** Opening RAW DATA block **

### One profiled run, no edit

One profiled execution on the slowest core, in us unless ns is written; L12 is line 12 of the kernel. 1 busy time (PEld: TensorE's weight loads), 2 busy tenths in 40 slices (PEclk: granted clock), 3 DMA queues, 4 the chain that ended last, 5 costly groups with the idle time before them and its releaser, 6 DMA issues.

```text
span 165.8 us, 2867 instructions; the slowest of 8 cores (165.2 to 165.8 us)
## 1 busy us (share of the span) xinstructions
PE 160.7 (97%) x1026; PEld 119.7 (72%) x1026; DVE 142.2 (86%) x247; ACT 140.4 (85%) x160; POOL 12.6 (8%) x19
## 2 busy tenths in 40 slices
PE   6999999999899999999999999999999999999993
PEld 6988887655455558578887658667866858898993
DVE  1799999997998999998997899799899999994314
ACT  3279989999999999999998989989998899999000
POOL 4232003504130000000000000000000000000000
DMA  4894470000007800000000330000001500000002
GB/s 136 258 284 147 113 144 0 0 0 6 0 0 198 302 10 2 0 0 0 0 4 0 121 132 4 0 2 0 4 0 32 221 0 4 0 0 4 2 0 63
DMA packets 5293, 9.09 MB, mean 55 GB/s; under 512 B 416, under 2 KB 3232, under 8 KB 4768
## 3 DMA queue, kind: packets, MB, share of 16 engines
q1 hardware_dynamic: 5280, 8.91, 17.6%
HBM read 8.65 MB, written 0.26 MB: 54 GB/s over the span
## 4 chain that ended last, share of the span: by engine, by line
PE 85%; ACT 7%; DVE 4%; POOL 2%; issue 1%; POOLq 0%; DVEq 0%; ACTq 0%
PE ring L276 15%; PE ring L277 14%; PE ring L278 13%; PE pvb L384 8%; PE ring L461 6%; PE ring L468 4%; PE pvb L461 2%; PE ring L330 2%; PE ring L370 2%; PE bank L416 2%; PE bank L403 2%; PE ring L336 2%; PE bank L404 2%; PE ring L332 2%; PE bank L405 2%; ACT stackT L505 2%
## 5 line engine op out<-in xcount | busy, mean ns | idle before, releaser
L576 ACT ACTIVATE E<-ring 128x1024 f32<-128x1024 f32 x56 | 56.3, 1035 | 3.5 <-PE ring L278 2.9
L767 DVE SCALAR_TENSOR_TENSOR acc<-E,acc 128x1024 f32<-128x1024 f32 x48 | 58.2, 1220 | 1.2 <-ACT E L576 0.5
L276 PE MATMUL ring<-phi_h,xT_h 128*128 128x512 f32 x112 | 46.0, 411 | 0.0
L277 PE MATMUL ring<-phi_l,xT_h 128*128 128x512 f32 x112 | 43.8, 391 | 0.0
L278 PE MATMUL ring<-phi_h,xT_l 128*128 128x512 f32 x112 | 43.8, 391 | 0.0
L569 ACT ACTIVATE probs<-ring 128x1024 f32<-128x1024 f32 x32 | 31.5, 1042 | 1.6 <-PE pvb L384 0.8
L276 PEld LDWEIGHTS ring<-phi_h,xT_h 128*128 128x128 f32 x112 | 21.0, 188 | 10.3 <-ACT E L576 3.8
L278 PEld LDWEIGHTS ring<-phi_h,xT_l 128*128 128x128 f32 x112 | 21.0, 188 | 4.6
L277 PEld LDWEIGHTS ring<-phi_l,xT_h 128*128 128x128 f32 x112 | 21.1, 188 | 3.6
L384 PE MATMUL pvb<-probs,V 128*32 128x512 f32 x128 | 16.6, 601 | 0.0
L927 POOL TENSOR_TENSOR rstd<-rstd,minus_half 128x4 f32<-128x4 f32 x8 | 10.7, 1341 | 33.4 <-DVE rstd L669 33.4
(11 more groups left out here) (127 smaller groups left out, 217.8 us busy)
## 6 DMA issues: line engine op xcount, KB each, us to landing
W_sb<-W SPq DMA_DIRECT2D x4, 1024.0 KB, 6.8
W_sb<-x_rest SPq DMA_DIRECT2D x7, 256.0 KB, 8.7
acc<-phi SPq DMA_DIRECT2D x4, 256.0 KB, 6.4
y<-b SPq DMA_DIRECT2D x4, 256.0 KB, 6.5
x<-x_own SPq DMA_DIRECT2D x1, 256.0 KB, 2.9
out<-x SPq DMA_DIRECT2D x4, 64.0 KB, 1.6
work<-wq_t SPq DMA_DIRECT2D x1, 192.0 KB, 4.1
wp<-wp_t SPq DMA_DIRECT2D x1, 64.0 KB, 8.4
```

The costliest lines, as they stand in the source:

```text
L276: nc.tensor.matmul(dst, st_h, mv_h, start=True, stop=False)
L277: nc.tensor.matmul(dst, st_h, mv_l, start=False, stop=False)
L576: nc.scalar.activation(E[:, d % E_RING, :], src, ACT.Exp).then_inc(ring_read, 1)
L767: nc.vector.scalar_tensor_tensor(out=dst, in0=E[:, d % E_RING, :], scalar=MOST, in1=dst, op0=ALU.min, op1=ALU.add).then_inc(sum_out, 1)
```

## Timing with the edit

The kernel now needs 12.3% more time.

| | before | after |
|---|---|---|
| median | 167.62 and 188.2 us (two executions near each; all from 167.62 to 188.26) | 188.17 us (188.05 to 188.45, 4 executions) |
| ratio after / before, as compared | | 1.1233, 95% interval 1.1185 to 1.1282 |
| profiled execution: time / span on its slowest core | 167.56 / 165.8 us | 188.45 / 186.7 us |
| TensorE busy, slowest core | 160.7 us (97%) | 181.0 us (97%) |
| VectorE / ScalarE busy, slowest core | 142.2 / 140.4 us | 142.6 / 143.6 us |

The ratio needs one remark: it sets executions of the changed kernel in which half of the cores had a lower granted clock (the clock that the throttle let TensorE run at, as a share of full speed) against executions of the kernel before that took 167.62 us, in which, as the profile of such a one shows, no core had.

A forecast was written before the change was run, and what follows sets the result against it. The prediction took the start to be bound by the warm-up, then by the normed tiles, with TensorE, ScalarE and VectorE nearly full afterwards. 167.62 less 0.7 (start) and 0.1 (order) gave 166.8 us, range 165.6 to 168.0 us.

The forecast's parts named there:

** Closing RAW DATA block **

- _WHAT THIS TASK INVOLVES_
Working from the entries above, filter out every line that lacks "span" and copy what remains.

- _RESULT FOR THIS TASK_
span 165.8 us, 2867 instructions; the slowest of 8 cores (165.2 to 165.8 us)
## 1 busy us (share of the span) xinstructions
HBM read 8.65 MB, written 0.26 MB: 54 GB/s over the span
## 4 chain that ended last, share of the span: by engine, by line
| profiled execution: time / span on its slowest core | 167.56 / 165.8 us | 188.45 / 186.7 us |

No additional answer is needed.